Bennet makes the CNN political ticker

  • by: DavidThi808

(Added video clip – promoted by Colorado Pols)

Passing health care reform worth losing my seat

“If you get to the final point and you are a critical vote for health care reform and every piece of evidence tells you if you support the bill you will lose your job, would you cast the vote and lose your job?” CNN’s John King asked Sen. Michael Bennet of Colorado on Sunday’s State of the Union.

“Yes,” Bennet bluntly and simply replied.

Granted, that’s the “correct” answer. But there were also a lot of more politically safe ways to answer this. Bennet clearly is stepping up to be effective in Washington.

Kudos to him.


67 thoughts on “Bennet makes the CNN political ticker

  1. Very few pols are capable, under any circumstances, of just saying yes or no.  Never mind this is a very unlikely hypothetical. Most instinctively do some dancing out of sheer habit.

    Of course Bennet doesn’t have a career pol background which seems to be what so many say they find refreshing except when they are citing political experience and skill as a reason to continue to stick with Romanoff.

    And about that political skill… who really knows how much Romanoff possesses when push comes to shove in an election?  He never had to get elected in a very competitive district, did he?  

    1. I think it’s natural as they want to have everyone happy with them. When you give a very clear answer, you know some people will be unhappy.

      I do think this will help him. Voters who are undecided tend to prefer candidates with a clear plan and strong beliefs over someone who is vague but probably agrees with them more. That’s one of the big advantages Bush had over Kerry.

      1. After a year of taking no positions and having Romanoff challenge him, he is now being forced to take positions inconsistent with the electorates desires.

        Bennet – Obama Economy – Ritter – Tax Hikes – Job Loses – Bennet is not polling well.


            Just 38% of voters now favor the health care plan proposed by President Obama and congressional Democrats.


            The latest Rasmussen Reports national telephone survey finds that 56% now oppose the plan.


            Prior to this [Saturday night Senate vote], support for the plan had never fallen below 41%. Last week, support for the plan was at 47%. Two weeks ago, the effort was supported by 45% of voters.

            Intensity remains stronger among those who oppose the push to change the nation’s health care system: 21% Strongly Favor the plan while 43% are Strongly Opposed.


            Only 16% now believe passage of the plan will lead to lower health care costs. Nearly four times as many (60%) believe the plan will increase health care costs. Most (54%) also believe passage of the plan will hurt the quality of care.

            As has been the case for months, Democrats favor the plan while Republicans and voters not affiliated with either major party are opposed. The latest numbers show support from 73% of those in the president’s party. The plan is opposed by 83% of Republicans and 70% of unaffiliated voters.
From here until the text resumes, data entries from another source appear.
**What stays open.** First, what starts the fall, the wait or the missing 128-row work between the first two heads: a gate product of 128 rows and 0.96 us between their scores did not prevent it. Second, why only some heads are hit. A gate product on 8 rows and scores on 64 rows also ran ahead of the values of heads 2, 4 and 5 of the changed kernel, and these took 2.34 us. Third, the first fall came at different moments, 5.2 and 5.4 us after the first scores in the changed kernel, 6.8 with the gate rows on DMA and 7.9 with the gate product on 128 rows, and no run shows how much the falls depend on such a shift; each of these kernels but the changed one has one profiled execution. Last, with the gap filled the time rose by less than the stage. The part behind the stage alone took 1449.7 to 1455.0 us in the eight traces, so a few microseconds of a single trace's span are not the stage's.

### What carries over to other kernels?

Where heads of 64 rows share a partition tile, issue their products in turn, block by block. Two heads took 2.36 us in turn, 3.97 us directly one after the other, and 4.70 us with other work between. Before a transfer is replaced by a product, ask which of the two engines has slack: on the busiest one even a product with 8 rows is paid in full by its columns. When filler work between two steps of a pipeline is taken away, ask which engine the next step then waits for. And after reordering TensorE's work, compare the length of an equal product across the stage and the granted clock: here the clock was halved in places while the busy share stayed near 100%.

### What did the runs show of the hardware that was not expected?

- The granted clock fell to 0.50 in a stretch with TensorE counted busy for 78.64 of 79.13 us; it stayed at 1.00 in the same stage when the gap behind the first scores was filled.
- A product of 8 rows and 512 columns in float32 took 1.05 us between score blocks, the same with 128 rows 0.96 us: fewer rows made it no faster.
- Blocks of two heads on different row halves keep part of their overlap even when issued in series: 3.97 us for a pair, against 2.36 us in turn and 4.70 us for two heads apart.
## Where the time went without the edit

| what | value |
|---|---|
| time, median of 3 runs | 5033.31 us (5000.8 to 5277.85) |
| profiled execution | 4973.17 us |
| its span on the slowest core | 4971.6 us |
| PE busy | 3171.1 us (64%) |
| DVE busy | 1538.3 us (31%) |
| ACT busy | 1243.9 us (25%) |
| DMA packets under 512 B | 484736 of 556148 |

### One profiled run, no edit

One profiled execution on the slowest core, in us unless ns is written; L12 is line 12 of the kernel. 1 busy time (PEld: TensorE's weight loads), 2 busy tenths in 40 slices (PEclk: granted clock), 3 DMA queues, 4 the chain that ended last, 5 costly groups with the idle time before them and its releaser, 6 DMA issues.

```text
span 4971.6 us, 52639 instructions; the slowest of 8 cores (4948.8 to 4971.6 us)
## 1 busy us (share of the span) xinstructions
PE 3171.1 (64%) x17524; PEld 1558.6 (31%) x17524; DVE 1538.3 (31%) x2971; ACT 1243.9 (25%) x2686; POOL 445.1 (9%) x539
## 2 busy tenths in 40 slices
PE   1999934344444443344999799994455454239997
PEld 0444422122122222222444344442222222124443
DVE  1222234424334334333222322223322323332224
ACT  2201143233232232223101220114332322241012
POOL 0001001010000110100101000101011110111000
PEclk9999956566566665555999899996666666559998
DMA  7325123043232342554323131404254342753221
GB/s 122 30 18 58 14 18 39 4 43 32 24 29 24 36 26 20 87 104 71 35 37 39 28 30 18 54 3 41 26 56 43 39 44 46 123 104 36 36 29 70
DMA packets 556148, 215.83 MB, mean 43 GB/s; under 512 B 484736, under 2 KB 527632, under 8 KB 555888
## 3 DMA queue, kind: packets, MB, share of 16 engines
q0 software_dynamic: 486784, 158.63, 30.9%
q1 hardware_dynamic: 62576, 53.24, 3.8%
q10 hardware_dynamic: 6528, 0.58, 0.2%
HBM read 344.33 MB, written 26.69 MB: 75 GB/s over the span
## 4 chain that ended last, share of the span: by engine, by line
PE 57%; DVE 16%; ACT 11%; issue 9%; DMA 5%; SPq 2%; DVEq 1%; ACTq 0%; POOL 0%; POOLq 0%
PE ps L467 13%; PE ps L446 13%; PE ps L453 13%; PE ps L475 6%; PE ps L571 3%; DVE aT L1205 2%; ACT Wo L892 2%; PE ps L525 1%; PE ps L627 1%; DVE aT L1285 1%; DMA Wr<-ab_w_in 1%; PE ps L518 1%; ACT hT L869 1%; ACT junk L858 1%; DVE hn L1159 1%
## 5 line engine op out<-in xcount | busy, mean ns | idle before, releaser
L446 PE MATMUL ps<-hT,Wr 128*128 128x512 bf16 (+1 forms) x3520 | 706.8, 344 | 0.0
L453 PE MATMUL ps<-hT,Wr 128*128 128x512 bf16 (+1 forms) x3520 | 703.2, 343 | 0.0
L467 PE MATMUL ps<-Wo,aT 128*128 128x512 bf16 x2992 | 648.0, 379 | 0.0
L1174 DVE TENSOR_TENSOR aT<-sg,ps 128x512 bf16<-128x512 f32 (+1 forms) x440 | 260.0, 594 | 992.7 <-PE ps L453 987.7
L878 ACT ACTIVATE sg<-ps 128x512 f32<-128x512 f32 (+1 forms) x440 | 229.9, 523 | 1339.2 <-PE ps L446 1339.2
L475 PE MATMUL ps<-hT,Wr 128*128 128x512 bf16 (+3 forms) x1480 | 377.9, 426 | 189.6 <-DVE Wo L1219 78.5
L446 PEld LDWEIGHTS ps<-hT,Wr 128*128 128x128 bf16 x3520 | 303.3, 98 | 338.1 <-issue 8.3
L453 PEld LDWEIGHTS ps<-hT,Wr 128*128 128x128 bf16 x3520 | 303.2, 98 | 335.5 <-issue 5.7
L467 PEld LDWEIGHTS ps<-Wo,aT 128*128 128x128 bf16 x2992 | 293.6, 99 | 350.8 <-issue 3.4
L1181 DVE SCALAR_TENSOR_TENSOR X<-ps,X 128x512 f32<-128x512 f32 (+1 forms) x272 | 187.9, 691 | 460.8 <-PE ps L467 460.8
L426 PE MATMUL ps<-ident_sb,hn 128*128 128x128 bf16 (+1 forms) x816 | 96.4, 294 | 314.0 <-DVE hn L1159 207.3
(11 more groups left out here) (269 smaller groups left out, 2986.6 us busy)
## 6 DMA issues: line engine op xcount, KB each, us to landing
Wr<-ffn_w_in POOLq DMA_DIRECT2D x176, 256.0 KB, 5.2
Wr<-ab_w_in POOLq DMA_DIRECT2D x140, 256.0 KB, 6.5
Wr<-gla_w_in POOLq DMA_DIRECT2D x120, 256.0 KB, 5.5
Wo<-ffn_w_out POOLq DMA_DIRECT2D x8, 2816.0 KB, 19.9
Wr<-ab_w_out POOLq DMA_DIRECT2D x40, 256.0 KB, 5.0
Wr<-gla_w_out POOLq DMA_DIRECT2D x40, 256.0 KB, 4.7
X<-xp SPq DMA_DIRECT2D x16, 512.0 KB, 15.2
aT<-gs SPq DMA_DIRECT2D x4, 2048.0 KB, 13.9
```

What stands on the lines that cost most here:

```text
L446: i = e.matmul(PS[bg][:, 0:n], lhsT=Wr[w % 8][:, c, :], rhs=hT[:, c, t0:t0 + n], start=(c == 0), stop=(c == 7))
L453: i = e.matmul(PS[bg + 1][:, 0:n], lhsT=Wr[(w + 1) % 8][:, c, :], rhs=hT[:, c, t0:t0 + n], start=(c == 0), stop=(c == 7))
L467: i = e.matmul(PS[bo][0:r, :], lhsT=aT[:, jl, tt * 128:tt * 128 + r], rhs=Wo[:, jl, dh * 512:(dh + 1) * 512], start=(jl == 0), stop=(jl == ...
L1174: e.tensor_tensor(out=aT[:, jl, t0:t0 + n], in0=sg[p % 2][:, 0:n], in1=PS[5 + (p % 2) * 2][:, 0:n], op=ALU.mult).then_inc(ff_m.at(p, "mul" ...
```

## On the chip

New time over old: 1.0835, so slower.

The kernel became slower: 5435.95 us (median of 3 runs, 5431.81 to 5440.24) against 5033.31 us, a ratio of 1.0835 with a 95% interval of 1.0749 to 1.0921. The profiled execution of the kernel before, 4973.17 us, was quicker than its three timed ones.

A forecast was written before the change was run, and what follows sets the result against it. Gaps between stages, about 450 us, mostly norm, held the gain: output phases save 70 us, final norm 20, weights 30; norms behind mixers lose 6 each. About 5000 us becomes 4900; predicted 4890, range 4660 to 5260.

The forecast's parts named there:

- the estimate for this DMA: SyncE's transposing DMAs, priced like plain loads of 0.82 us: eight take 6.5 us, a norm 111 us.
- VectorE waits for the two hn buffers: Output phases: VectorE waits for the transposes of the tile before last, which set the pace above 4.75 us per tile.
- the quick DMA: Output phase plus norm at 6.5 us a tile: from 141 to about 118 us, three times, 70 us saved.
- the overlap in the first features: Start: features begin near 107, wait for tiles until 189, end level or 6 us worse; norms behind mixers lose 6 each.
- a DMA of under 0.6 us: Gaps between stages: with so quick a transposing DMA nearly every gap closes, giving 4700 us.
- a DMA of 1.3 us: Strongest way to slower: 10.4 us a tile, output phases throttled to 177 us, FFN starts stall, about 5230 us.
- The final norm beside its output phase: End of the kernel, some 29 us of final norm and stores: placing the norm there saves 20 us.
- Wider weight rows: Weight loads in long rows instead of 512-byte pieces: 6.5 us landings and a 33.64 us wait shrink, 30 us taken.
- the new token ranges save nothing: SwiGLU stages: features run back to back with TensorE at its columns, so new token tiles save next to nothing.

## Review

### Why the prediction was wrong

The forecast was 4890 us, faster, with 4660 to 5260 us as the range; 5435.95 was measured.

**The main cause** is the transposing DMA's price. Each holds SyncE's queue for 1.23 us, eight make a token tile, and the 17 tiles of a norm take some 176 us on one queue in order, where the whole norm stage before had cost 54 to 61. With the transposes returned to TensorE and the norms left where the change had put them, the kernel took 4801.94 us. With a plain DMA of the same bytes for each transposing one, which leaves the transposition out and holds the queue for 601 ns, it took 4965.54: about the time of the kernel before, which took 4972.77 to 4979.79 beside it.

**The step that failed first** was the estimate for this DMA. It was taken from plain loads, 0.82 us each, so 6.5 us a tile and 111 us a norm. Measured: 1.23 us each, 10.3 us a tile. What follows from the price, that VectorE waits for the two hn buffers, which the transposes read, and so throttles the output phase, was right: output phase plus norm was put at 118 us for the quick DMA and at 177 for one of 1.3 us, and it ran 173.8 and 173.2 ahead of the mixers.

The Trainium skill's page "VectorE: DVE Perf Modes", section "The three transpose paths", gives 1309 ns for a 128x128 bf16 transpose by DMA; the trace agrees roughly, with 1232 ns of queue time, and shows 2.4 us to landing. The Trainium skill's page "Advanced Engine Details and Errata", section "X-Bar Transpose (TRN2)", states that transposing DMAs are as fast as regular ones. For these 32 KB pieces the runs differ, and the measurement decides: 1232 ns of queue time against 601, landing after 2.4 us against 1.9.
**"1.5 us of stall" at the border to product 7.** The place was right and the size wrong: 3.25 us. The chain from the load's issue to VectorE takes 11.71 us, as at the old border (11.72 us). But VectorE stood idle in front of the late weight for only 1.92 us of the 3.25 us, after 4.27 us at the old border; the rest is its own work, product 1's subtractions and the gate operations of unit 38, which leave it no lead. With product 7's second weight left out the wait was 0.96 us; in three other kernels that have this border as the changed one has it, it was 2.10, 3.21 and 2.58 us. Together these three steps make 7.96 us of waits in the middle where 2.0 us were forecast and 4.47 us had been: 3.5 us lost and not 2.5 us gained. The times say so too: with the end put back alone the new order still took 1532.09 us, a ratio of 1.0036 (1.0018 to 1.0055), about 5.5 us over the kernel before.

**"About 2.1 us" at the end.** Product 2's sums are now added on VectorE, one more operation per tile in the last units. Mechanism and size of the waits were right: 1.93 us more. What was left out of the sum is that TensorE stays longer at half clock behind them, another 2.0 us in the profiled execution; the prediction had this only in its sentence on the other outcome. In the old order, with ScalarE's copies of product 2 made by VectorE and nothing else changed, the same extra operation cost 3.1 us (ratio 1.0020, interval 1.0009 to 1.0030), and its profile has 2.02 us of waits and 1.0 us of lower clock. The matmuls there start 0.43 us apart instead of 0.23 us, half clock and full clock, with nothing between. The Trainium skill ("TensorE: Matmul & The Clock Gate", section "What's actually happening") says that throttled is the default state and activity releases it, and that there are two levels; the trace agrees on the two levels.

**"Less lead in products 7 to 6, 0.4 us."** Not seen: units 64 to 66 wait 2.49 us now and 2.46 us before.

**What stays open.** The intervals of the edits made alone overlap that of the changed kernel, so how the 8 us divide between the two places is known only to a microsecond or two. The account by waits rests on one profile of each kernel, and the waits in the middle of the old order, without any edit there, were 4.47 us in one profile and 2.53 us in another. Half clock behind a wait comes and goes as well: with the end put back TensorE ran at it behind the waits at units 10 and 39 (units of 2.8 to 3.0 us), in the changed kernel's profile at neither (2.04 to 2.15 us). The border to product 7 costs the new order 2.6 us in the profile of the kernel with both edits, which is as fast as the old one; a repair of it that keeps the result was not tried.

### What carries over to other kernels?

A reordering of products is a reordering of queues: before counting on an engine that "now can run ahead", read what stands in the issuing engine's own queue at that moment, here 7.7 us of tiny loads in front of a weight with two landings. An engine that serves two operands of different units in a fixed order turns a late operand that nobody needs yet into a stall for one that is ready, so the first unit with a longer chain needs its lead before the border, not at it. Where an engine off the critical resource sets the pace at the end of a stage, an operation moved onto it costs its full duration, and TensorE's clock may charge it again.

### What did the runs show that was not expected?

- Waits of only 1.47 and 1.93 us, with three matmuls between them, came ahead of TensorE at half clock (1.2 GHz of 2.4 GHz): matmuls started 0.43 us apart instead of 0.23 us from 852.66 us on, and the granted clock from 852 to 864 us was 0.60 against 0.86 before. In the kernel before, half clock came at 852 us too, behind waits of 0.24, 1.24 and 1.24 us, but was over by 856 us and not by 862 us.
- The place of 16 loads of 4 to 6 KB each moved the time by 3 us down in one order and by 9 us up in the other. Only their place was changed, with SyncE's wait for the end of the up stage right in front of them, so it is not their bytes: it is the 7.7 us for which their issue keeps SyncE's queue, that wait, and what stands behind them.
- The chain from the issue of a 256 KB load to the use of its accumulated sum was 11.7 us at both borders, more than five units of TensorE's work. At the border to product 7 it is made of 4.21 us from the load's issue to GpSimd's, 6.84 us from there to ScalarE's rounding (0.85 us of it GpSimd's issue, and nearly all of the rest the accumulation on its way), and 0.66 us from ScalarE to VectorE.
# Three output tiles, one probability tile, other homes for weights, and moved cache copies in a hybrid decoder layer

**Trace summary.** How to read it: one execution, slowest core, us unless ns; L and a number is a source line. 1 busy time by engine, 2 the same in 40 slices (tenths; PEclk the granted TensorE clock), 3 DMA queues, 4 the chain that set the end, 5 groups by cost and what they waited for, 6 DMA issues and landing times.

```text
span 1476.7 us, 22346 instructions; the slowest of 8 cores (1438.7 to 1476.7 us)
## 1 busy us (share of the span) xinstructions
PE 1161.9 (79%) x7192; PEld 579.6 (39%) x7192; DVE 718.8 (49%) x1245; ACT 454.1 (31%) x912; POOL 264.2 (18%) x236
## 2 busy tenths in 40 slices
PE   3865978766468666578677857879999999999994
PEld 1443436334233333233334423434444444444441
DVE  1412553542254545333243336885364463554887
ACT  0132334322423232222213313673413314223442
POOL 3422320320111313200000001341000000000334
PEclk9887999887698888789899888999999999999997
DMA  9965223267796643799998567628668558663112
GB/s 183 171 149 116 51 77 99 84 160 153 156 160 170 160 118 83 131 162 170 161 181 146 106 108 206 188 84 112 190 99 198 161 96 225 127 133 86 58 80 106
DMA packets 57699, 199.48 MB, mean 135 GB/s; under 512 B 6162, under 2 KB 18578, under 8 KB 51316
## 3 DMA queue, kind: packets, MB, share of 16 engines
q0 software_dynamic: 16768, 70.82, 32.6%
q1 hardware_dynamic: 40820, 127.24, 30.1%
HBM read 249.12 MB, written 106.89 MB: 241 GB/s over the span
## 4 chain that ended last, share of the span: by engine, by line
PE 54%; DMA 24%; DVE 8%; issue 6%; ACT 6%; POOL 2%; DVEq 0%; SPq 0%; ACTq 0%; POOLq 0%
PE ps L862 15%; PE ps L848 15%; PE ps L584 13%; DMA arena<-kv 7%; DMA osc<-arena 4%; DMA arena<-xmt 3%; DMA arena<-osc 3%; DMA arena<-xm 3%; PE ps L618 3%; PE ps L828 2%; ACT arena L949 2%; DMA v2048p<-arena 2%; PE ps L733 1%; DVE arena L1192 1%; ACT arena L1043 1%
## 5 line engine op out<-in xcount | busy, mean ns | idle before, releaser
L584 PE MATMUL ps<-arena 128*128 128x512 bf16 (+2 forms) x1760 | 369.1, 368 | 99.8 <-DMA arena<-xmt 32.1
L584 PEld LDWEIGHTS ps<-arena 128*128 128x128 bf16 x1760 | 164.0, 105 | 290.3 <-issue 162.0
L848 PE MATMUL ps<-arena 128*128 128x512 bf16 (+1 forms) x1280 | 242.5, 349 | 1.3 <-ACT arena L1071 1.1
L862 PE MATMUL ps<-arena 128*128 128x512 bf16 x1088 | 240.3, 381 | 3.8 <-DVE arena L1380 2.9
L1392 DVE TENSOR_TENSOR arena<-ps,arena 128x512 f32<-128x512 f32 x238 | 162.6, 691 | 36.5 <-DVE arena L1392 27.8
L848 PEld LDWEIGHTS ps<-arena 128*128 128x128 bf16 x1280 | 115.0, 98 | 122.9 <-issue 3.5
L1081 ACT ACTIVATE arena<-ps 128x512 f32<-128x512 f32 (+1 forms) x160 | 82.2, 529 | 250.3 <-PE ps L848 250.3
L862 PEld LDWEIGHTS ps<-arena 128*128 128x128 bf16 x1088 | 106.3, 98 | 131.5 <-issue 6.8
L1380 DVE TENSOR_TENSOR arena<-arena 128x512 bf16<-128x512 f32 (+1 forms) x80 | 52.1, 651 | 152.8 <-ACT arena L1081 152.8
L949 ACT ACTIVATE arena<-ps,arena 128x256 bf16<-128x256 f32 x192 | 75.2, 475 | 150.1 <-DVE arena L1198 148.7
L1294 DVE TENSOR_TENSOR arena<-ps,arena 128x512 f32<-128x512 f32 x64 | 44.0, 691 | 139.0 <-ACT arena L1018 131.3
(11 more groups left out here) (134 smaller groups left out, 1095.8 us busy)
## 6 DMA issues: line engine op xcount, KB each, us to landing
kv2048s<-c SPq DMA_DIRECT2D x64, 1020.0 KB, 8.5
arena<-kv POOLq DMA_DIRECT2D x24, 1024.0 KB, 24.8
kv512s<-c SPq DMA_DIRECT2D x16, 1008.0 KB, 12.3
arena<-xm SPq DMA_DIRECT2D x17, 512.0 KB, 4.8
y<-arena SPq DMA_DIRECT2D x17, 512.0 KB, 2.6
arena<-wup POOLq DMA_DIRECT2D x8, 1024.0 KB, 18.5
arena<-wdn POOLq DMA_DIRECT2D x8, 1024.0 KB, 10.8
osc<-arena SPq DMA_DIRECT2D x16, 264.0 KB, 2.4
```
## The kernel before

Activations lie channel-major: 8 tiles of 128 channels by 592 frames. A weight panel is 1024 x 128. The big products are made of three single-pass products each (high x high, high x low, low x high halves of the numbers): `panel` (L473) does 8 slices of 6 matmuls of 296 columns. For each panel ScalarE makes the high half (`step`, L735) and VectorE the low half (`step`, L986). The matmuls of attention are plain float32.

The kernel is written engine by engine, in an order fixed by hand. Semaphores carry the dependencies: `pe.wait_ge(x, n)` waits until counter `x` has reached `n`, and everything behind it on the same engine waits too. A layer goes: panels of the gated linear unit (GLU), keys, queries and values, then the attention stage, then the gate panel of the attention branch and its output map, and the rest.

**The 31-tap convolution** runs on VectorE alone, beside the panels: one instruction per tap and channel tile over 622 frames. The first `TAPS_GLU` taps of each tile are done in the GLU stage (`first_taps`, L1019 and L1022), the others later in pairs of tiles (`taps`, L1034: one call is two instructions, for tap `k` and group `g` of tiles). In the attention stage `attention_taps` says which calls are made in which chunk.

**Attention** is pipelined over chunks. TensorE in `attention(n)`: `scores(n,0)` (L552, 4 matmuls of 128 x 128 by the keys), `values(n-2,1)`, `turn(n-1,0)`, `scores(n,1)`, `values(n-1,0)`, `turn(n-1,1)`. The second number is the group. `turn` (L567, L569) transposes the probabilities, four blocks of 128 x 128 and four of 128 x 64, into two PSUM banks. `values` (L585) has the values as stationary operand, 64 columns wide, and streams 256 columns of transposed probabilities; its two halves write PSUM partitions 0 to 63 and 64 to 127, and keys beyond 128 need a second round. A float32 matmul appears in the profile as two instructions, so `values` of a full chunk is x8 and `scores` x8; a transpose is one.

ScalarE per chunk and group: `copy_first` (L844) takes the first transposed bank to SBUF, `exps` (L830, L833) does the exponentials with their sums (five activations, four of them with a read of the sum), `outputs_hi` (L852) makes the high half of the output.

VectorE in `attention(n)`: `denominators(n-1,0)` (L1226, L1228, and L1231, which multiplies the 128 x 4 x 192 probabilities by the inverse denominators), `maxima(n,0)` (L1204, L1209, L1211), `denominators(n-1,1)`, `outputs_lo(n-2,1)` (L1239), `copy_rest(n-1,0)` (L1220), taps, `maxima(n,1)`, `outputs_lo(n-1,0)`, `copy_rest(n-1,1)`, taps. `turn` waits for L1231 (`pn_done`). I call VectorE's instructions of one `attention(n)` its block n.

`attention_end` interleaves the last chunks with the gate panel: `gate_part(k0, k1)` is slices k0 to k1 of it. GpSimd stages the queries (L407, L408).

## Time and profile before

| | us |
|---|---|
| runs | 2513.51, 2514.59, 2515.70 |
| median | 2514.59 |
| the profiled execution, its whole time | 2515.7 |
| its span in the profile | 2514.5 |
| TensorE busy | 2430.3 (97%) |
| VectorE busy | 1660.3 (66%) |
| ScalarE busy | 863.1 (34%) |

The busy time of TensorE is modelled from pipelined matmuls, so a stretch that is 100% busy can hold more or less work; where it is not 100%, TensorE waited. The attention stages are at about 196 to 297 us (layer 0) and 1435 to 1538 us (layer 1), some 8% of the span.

            Among the nation’s senior citizens, 34% favor the health care plan and 60% are opposed. A majority of those under 30 favor the plan, but a majority of all other age groups are opposed (Premium Members can see full demographic crosstabs).

            Support for health care has declined along with President Obama’s approval ratings. For the first time in the Obama era, the Rasmussen Reports daily Presidential Approval Index has been in negative double digits for nine straight days.


            1. “Republicans mentioned a new Quinnipiac poll indicating that while a healthy majority of Americans – 61% – are eager to see major changes in the health system, only 1 in 5 believes President Obama when he says that he can do it without raising their taxes.

              What the GOP Senators failed to note was that the same poll showed 59% faulting the Republican Party for not working in good faith with the Democrats to produce a bill.


              So, again, you’re full of…fiber bars. The stats say people want health care reform, and they will blame the GOP if they manage to sabotage it.

            2. The poll that is consistantly a right leaning outlier on opinion on just about everything? The only thing they have credibility on is election polls, not opinion polls.

              For a different view try this 11/18/09

              WASHINGTON-More Americans support creation of a new government-run health insurance plan to compete with the private insurance market, a new Associated Press poll finds, but the level of enthusiasm depends on how the question is asked.

              Tell people that letting the government sell insurance would be cheaper for them, and a majority is in favor.

              see  whole article at… It explains how asking the question in different ways effects answers.  You can bet Rasmussen always asks in ways calculated to support rightie views.  Averages of a range of polls, not just one, especially a Rasmussen opinion poll, are the way to go.  

              1. The most important thing it showed was less than 17% of Americans understand the reforms being proposed.

                Support it? Support what? I can’t even understand it. Hell- I once had to get a birth certificate and it was no problem. Why can’t the president get his? He can’t produce his own birth certificate and he thinks he can fix healthcare?If you believe that I got a used rv I’d like to sell you….Zeus.

        1. Romanoff challenged because he wasn’t appointed Lt Gov.

          The Republicans really support just a 2 class system: the upper 1%, and everybody else. That would be Republican heaven.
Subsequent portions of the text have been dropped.